(Dataset items)
# # # #

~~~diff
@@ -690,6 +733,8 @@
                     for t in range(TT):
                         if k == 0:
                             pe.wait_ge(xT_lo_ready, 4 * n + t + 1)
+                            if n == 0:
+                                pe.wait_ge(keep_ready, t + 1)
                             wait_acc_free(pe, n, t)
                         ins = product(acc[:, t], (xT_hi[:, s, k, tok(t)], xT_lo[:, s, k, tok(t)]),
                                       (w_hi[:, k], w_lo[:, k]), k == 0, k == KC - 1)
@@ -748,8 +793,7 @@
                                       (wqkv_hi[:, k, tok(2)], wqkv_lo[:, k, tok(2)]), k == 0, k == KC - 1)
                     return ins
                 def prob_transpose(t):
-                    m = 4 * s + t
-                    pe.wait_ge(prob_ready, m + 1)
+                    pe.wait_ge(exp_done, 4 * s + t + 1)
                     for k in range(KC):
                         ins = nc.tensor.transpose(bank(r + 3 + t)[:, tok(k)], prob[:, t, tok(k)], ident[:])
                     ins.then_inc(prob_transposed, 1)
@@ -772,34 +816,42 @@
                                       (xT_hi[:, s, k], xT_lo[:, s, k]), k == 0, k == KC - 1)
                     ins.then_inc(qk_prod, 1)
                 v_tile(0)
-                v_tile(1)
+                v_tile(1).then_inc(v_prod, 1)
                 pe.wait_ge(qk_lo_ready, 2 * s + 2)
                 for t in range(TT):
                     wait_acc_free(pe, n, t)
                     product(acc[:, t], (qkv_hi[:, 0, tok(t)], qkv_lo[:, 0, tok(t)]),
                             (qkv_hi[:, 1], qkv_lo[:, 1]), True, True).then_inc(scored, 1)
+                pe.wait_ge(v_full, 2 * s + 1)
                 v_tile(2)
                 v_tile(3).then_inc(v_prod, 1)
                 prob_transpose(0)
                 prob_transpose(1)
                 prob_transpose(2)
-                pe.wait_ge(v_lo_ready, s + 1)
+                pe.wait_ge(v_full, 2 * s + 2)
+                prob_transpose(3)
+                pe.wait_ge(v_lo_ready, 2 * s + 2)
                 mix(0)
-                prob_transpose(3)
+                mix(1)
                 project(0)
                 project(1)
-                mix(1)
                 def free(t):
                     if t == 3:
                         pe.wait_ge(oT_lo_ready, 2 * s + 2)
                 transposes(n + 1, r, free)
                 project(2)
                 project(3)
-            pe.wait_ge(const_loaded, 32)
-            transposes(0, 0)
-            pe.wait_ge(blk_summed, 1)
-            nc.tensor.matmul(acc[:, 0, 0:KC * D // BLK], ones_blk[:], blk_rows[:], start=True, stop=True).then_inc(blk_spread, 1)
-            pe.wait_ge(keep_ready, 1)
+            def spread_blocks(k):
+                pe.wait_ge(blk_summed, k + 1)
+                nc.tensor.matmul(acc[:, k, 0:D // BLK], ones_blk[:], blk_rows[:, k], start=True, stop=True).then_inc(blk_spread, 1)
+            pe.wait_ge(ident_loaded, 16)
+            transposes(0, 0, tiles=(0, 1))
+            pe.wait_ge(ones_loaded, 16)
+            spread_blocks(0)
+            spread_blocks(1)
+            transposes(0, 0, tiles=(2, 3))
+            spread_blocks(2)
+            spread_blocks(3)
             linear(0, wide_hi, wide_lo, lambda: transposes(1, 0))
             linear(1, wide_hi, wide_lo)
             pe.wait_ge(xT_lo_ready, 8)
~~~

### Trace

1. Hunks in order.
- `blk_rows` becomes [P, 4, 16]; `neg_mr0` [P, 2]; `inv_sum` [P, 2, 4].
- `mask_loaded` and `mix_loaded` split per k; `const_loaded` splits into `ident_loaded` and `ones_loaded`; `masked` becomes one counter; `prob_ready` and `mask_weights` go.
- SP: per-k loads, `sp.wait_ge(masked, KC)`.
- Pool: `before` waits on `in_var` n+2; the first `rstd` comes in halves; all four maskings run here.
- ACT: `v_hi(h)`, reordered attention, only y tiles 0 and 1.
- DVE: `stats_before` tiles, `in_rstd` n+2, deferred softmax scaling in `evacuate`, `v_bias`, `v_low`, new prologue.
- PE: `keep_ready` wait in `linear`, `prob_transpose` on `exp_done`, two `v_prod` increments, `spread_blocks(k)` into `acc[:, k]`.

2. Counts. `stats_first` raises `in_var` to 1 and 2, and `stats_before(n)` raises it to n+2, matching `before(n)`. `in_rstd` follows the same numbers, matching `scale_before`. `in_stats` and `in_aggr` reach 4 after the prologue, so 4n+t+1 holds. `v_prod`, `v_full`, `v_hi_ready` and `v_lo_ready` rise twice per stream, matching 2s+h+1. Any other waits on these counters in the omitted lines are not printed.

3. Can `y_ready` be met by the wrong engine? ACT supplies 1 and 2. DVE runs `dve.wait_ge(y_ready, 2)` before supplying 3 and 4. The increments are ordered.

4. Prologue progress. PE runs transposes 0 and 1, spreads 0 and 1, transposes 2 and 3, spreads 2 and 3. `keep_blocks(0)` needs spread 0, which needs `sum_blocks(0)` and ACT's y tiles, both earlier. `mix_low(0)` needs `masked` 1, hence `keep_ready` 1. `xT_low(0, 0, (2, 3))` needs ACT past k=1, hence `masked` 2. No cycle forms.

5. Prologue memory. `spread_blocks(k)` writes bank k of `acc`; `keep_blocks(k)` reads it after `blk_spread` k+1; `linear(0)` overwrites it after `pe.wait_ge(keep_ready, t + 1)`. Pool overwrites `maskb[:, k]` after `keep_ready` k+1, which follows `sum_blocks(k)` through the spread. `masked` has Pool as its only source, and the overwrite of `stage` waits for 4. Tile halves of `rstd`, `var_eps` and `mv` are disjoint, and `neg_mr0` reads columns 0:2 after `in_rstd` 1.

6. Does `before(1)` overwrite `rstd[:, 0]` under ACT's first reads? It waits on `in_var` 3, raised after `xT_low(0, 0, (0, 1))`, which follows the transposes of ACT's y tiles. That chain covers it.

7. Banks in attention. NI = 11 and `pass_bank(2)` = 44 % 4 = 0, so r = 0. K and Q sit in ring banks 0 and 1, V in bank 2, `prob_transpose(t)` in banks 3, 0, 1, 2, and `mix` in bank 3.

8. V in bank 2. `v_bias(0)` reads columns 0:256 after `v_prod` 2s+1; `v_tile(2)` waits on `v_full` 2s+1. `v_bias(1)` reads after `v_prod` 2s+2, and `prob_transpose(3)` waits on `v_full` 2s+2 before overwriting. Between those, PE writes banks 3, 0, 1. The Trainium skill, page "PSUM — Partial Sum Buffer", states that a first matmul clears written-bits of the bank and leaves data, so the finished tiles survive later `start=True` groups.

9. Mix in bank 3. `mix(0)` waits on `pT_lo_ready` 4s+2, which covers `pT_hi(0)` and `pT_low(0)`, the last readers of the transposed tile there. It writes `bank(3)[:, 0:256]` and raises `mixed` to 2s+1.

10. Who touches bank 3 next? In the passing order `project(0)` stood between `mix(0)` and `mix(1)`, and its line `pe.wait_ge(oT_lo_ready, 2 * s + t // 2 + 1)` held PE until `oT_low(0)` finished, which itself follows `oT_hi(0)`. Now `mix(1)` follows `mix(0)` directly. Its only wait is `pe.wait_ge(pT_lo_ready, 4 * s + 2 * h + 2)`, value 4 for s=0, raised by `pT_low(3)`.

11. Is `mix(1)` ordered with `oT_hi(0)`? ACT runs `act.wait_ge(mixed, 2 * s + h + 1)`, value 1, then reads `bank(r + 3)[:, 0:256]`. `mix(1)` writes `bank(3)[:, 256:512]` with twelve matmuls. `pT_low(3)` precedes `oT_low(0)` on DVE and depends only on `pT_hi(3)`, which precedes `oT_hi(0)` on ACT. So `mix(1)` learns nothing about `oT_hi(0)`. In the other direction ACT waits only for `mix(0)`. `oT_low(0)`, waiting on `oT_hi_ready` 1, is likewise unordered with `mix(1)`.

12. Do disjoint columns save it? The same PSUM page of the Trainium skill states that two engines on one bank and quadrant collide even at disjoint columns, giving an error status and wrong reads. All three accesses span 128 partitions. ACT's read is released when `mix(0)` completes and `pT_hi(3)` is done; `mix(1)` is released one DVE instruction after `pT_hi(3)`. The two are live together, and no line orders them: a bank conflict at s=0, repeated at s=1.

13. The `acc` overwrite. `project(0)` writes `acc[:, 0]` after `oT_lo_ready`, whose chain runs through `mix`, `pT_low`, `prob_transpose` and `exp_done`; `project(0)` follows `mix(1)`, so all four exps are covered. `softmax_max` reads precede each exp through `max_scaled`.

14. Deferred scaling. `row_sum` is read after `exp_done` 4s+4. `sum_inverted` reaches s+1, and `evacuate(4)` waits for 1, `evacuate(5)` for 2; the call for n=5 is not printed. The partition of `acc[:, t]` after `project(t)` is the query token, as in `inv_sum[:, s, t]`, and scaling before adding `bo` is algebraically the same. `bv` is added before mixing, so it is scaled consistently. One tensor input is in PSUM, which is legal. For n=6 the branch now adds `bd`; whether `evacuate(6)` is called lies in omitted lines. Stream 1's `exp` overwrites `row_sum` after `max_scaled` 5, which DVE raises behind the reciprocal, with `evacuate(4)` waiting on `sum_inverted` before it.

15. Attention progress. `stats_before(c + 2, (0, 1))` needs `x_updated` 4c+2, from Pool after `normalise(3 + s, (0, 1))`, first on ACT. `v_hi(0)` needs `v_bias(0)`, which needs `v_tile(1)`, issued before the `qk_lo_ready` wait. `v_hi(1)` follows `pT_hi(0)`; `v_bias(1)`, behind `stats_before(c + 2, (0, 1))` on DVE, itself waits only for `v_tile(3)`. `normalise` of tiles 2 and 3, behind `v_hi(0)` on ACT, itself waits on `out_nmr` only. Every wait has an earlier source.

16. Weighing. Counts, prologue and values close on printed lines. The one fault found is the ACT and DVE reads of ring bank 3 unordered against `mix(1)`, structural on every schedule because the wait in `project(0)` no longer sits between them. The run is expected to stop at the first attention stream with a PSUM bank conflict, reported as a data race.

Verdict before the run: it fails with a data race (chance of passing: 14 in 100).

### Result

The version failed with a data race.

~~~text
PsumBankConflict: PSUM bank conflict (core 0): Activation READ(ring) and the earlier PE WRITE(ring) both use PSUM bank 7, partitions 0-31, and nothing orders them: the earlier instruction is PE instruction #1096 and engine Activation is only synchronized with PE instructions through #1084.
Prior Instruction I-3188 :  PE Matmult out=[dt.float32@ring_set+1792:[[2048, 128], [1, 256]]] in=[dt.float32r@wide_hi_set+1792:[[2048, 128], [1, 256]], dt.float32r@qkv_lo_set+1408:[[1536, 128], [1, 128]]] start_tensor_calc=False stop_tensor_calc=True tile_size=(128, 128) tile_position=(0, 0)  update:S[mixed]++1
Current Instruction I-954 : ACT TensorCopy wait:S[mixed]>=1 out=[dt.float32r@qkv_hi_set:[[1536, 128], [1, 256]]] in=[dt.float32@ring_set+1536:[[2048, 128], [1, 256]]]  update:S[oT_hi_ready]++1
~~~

# # # #

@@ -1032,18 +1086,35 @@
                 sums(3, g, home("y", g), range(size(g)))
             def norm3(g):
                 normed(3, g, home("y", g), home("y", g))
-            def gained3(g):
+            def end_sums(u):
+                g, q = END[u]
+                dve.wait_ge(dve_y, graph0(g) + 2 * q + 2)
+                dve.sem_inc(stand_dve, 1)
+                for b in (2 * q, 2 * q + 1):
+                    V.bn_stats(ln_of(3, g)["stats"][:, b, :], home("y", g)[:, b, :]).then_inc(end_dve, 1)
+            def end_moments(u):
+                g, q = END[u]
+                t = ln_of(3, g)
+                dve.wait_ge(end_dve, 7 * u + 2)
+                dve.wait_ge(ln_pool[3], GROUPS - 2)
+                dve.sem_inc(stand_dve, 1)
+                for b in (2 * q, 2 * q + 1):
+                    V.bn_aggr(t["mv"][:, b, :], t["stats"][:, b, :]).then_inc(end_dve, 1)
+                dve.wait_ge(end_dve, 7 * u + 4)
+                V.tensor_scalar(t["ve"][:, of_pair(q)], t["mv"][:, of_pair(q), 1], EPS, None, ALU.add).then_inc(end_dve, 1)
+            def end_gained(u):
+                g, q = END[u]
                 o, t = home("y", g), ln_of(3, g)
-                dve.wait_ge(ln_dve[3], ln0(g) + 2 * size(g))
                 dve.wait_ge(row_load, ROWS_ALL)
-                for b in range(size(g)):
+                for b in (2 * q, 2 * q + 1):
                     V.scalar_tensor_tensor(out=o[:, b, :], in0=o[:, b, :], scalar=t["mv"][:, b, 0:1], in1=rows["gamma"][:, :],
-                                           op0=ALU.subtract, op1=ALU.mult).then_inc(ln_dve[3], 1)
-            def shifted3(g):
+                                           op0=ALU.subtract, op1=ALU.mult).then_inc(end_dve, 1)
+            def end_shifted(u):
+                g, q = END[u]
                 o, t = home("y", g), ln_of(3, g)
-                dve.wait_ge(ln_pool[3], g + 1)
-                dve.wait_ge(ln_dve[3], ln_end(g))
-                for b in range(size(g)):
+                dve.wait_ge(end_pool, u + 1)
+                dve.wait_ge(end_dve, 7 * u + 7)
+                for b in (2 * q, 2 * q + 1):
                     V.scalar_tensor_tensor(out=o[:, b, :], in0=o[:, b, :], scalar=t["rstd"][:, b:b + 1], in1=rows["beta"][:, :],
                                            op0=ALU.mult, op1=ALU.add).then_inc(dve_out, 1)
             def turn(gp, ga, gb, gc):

# # # #

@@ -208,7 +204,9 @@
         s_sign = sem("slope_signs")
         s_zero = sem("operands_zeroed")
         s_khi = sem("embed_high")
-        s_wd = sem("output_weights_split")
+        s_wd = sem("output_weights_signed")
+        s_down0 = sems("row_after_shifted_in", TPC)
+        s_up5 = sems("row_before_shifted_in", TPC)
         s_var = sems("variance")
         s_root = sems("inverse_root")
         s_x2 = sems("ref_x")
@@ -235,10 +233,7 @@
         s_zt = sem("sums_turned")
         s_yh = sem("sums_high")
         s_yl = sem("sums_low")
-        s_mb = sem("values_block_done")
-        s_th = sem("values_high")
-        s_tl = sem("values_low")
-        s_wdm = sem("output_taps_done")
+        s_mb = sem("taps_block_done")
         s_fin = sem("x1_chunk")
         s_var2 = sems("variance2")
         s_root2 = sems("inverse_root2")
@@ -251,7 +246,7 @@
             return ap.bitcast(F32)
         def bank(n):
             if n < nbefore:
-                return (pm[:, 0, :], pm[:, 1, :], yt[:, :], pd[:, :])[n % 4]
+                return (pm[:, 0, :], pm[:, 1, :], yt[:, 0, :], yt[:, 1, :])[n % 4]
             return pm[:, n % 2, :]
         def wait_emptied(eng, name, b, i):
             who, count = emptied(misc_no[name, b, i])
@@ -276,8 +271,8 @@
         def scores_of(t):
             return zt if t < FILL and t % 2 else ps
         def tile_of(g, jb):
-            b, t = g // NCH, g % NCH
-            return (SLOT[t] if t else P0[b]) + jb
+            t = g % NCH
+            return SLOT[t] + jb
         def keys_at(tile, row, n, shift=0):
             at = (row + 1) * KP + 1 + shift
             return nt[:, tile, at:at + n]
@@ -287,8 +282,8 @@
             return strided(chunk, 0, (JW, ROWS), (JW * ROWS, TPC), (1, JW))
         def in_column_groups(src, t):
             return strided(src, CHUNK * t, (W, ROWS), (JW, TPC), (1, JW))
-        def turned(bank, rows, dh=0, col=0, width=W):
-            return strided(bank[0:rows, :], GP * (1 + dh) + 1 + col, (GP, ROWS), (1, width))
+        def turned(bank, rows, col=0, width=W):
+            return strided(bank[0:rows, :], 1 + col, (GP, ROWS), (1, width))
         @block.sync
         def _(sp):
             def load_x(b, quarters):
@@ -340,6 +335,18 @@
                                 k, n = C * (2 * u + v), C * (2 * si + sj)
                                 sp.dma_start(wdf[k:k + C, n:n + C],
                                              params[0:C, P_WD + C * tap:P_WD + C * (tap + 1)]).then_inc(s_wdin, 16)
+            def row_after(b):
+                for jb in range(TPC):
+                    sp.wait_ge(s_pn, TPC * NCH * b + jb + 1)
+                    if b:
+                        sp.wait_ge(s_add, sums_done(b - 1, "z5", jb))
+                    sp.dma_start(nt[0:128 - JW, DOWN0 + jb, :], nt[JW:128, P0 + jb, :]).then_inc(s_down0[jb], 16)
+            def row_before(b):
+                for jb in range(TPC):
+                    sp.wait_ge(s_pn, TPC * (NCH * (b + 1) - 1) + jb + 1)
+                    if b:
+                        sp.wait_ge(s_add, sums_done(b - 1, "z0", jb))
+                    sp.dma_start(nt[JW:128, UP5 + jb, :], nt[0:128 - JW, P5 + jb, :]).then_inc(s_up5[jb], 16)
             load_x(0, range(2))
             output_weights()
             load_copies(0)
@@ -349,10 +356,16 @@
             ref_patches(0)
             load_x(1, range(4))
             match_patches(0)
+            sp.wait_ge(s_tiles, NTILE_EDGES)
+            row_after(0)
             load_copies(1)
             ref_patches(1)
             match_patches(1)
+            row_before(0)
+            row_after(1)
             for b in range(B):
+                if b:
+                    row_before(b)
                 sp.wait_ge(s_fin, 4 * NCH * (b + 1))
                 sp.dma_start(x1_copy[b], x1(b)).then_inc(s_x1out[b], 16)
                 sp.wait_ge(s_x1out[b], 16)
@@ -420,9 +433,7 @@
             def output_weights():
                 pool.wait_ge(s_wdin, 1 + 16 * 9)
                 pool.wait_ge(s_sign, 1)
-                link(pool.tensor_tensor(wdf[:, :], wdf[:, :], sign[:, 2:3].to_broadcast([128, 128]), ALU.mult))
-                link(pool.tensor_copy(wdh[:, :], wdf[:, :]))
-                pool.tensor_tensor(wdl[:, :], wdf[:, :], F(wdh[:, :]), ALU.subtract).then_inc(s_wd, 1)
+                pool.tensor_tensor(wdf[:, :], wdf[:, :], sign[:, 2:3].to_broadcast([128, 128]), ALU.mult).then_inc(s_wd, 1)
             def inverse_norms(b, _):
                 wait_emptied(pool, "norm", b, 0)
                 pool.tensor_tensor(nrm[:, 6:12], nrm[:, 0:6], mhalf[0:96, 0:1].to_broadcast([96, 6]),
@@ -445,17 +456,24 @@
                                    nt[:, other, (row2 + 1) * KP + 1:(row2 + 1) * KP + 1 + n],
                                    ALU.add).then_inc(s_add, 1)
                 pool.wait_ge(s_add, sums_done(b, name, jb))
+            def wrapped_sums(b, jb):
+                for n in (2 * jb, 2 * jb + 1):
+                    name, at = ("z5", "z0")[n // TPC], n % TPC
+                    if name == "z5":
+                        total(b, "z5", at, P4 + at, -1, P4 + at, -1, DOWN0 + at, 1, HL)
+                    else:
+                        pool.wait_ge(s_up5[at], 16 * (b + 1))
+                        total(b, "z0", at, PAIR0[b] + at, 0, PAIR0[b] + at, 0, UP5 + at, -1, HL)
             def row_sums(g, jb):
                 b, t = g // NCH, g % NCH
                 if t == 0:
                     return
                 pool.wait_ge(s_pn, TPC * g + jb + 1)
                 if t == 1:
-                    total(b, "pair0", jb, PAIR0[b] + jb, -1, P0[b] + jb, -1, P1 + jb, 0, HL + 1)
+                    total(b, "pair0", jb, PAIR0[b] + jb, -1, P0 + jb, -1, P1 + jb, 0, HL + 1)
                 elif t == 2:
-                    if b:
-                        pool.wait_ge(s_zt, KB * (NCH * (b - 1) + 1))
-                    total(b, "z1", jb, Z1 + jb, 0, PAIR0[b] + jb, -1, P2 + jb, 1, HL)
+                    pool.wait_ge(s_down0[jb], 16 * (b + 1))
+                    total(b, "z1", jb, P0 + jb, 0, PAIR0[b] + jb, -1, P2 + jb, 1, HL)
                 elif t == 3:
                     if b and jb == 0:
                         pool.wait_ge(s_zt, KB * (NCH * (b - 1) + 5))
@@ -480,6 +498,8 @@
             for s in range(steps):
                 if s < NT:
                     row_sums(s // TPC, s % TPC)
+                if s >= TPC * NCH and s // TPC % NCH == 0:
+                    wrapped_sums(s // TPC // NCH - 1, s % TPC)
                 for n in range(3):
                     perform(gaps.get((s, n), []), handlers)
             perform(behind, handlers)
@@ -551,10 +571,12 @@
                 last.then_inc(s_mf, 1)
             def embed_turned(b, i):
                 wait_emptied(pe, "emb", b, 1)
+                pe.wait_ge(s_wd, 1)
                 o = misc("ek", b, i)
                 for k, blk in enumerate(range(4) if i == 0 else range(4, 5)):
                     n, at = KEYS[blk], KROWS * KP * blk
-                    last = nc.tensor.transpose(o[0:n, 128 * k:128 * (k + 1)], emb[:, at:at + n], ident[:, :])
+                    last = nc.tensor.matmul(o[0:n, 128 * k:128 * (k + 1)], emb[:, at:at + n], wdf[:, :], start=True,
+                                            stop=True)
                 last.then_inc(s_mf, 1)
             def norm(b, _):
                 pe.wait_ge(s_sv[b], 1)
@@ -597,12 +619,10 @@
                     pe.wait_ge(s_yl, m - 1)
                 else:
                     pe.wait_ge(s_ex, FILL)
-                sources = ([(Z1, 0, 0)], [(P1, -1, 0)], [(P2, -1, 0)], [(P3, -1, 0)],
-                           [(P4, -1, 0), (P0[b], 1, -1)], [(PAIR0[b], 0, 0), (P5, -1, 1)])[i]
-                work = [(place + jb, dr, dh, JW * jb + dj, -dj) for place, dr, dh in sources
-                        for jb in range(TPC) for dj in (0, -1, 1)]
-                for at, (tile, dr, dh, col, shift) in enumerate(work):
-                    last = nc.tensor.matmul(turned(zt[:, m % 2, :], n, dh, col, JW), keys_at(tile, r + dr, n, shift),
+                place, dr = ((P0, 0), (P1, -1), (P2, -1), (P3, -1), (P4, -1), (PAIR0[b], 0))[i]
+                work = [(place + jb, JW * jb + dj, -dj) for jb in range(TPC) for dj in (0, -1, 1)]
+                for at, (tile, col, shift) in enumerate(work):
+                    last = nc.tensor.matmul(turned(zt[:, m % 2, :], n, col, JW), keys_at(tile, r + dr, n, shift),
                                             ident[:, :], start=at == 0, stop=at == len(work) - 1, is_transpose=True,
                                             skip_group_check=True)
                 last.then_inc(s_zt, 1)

# # # #

◆ Work to complete ◆
Wherever the string "four" appears in a line of the records above, copy that line.

◆ Exercise response ◆
- Pool: `before` waits on `in_var` n+2; the first `rstd` comes in halves; all four maskings run here.
13. The `acc` overwrite. `project(0)` writes `acc[:, 0]` after `oT_lo_ready`, whose chain runs through `mix`, `pT_low`, `prob_transpose` and `exp_done`; `project(0)` follows `mix(1)`, so all four exps are covered. `softmax_max` reads precede each exp through `max_scaled`.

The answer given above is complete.